The root-knot nematode (RKN), Meloidogyne incognita, poses significant challenges for many important crops. Identified distinctive bacterial proteases have emerged as potential nematicides. In this study, the nprE from Bacillus subtilis 168 encoded the neutral metalloprotease, effectively enhancing it through a site-directed mutation. The enzyme-specific activity of pro118, secreted by the modified strain BS118, reached 215.4 U mg^-1. It was twice that of pro168 produced by the wild-type strain BS168, which recorded an enzyme-specific activity of 101.6 U mg^-1. The protease, pro118, caused the highest mortality in M. incognita juveniles, J₂S (91.3% to 84.5%) after 48 h of in vitro treatment. Furthermore, when simultaneously applying pro118 with the nematode infection, it notably decreased the number of J₂S, root galls, and egg masses/root systems by 19.5%, 18.8%, and 26.2%, respectively, compared with its application one week after the nematode infection. This consistent trend also manifested in the plant shoot length and fresh weight enrichment, which showed an increase of 9.7% and 14.7% in the first treatment versus the second. In conclusion, the study asserts that applying neutral metalloprotease as a bioagent to biocontrol M. incognita is a promising approach for mitigating the impact of this agricultural pest.

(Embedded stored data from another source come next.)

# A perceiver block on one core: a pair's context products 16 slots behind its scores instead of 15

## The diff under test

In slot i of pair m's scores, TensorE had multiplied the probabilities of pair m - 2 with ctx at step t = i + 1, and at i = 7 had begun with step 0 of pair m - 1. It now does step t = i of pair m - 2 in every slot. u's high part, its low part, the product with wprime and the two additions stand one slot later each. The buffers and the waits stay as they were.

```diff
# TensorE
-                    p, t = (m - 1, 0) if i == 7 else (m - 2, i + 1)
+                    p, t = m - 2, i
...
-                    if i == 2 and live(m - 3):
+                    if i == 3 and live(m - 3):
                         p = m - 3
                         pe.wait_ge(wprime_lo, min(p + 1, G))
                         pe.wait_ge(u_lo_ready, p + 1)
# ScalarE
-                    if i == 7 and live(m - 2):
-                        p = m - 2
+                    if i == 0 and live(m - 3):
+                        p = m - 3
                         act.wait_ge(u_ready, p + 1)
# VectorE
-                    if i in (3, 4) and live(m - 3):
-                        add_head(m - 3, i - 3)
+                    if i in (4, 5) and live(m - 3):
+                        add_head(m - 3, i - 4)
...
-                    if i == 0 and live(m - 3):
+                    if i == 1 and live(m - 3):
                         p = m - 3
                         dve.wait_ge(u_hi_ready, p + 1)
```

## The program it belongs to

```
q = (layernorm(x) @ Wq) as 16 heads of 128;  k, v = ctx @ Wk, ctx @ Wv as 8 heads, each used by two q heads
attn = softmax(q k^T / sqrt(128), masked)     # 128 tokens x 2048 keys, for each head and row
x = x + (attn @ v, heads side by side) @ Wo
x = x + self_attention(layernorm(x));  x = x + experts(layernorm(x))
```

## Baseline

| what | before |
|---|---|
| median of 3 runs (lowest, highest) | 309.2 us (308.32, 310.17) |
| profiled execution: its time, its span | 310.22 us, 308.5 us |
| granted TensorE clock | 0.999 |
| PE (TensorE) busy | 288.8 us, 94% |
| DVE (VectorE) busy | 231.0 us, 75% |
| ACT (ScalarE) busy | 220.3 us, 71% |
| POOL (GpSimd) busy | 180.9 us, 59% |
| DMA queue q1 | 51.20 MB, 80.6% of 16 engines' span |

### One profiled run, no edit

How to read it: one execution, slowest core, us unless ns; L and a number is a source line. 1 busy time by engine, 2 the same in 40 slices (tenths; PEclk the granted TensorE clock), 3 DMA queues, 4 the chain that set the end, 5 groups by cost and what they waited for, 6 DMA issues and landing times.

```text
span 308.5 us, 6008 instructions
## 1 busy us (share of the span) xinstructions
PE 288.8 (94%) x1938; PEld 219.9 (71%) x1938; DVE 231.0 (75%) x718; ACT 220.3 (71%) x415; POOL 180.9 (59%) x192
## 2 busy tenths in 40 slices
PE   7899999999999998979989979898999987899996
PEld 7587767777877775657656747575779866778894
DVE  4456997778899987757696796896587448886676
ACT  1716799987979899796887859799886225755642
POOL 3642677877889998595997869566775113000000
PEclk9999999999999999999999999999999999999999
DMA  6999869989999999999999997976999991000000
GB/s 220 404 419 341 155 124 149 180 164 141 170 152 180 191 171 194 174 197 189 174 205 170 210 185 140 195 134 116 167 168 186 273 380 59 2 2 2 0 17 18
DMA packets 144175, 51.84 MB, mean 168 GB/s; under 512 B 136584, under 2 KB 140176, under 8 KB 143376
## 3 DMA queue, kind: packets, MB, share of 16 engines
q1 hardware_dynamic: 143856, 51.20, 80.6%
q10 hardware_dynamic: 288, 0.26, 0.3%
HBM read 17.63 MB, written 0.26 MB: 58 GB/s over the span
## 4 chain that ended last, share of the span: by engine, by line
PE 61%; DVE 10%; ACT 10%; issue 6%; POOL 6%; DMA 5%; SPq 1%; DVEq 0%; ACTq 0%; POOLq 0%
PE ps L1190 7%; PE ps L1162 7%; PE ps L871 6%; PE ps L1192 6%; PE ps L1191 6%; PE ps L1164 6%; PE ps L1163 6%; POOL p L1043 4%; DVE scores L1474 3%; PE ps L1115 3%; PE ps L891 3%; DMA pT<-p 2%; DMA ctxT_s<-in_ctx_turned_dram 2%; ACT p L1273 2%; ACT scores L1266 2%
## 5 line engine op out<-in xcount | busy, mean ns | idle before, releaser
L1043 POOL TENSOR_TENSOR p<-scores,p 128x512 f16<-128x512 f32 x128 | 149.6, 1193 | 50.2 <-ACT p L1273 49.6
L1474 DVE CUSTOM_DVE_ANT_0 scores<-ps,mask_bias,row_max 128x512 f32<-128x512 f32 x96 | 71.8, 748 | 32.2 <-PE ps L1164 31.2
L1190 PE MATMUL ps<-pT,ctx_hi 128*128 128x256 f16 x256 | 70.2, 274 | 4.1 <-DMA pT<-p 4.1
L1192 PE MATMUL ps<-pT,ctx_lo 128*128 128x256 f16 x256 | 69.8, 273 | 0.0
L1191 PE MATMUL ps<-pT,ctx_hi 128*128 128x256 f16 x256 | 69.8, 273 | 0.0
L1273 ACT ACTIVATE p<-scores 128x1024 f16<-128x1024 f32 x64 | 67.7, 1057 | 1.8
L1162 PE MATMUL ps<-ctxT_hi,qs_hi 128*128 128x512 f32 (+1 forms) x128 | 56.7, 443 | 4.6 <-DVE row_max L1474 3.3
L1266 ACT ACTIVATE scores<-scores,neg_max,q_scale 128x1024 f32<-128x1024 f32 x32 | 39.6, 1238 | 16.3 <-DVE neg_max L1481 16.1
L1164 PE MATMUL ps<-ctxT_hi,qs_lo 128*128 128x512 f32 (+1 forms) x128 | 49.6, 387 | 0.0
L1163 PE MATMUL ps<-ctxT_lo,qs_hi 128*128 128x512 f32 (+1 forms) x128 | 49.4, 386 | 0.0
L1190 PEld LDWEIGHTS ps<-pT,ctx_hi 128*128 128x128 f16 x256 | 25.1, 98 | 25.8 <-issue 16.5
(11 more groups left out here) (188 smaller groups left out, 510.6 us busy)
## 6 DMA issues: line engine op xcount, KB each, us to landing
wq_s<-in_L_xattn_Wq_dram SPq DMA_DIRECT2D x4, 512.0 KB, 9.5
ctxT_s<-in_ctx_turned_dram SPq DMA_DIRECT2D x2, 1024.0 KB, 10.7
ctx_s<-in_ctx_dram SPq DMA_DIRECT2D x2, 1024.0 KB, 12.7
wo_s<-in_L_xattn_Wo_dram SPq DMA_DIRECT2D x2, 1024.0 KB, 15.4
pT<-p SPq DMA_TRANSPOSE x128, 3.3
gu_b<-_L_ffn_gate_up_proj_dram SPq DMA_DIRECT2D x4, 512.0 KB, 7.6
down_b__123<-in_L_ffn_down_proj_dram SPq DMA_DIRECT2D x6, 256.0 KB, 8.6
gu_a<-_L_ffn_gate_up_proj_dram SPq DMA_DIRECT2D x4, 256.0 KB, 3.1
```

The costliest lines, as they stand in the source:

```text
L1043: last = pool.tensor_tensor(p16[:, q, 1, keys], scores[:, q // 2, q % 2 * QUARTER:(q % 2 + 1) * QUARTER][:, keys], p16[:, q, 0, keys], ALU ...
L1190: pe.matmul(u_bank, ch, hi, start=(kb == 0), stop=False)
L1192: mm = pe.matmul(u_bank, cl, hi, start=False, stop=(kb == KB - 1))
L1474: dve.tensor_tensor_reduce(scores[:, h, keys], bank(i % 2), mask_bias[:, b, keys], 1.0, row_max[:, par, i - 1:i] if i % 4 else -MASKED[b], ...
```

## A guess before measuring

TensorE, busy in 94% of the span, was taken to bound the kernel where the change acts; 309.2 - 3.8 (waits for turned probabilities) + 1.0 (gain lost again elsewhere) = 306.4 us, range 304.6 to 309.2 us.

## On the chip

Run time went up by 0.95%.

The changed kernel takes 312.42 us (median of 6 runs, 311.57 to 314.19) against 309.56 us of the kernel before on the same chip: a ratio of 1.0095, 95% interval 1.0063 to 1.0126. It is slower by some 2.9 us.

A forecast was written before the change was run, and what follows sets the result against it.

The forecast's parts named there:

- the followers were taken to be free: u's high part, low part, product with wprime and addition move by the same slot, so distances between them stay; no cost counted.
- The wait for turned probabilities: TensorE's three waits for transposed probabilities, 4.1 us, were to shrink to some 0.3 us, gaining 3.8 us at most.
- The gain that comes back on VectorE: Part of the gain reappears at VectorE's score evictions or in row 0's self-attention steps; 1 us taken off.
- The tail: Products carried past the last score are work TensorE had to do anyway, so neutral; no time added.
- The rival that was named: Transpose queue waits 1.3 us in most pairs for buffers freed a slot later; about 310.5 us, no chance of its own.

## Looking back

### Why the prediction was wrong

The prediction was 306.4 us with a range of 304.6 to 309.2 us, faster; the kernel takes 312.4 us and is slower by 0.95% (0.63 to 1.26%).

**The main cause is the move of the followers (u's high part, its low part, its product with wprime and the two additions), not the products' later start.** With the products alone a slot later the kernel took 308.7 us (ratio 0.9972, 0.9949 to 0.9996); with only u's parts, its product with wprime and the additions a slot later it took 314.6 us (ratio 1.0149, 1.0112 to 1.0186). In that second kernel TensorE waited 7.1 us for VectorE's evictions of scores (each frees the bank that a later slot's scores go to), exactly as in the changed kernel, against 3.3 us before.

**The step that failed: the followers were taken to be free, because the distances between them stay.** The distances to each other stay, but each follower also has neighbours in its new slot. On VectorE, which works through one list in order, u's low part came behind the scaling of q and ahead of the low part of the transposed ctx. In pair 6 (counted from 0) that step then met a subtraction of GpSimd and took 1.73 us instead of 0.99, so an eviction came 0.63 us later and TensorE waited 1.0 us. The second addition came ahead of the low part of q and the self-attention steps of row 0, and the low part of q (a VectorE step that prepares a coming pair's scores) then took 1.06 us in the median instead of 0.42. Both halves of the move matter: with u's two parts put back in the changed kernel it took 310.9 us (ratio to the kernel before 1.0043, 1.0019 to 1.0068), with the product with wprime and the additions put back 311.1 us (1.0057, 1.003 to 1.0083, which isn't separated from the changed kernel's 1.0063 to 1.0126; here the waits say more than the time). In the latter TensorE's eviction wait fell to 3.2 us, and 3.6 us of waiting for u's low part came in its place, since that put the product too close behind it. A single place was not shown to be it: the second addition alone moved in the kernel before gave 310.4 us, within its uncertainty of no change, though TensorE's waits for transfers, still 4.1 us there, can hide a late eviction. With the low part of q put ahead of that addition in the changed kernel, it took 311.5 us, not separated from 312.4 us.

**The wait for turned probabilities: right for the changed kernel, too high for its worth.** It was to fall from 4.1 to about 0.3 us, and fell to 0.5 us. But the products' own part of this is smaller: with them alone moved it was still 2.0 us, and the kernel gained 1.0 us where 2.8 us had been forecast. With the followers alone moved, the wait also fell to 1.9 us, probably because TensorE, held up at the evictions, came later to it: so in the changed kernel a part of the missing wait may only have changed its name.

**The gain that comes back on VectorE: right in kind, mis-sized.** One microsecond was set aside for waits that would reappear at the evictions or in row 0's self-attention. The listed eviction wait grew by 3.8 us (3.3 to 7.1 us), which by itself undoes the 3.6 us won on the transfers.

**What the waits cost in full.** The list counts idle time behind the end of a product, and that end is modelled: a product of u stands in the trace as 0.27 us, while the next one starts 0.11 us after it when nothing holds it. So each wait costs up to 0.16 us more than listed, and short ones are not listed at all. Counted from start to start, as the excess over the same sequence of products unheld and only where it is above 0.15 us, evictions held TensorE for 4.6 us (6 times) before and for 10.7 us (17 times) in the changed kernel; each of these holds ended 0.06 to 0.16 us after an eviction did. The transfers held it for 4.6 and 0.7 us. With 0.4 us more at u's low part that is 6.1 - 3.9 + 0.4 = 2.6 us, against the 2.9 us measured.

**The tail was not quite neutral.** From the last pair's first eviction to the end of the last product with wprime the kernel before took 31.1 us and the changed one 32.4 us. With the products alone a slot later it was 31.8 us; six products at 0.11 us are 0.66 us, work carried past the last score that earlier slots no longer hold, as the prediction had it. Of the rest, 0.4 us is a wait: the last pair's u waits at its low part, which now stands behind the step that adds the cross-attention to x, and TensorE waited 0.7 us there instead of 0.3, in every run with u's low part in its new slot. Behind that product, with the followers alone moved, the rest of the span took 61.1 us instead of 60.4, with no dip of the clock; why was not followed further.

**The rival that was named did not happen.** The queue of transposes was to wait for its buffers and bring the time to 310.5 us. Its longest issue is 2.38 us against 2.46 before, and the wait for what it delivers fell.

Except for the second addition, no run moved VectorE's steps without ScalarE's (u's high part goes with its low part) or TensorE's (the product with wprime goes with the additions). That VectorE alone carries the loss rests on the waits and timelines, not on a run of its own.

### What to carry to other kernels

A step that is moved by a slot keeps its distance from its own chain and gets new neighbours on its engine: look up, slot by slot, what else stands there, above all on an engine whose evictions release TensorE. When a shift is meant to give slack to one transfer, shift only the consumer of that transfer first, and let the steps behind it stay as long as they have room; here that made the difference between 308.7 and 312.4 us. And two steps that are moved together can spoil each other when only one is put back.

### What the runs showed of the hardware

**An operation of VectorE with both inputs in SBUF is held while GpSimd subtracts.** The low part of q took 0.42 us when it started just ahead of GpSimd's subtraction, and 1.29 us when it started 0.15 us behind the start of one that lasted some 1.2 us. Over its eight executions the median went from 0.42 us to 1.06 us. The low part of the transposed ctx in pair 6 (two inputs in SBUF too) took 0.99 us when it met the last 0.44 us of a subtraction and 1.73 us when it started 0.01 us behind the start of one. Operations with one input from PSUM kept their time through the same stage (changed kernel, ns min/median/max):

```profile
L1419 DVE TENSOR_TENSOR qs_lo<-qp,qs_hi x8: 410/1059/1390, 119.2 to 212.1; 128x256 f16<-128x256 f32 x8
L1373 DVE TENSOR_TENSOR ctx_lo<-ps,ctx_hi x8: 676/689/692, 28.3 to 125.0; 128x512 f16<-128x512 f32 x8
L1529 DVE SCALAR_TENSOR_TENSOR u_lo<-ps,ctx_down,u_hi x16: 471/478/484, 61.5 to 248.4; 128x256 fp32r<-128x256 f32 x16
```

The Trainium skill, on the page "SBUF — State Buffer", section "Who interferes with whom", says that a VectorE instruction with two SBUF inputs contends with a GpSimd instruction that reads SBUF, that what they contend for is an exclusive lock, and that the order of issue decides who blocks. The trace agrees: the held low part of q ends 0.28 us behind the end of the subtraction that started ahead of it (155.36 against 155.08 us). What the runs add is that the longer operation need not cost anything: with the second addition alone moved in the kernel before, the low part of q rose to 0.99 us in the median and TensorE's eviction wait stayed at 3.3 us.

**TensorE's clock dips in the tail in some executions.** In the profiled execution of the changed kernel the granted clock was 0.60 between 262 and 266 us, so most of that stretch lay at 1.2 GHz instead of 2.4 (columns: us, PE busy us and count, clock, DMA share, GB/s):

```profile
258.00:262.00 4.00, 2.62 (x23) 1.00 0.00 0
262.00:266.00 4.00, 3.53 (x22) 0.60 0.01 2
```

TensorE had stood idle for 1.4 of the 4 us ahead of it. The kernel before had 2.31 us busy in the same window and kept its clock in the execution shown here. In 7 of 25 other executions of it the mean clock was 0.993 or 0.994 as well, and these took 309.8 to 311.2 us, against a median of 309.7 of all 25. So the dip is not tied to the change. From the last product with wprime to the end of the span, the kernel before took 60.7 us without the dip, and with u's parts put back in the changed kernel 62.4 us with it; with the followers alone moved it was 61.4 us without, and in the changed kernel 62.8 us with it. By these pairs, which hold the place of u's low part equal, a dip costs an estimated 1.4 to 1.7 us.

Keywords: Site-directed mutation, Bacillus subtilis 168, neutral metalloprotease, Meloidogyne incognita, nematicidal agents, growth parameters, eggplant

Key findings: The site-directed mutation, which involves replacing the native promoter with another constitutive one, is a promising approach for constructing strains with higher protease modifications. This method’s subsequent employment as a bioagent against Meloidogyne incognita infection led to significant plant growth and health improvements.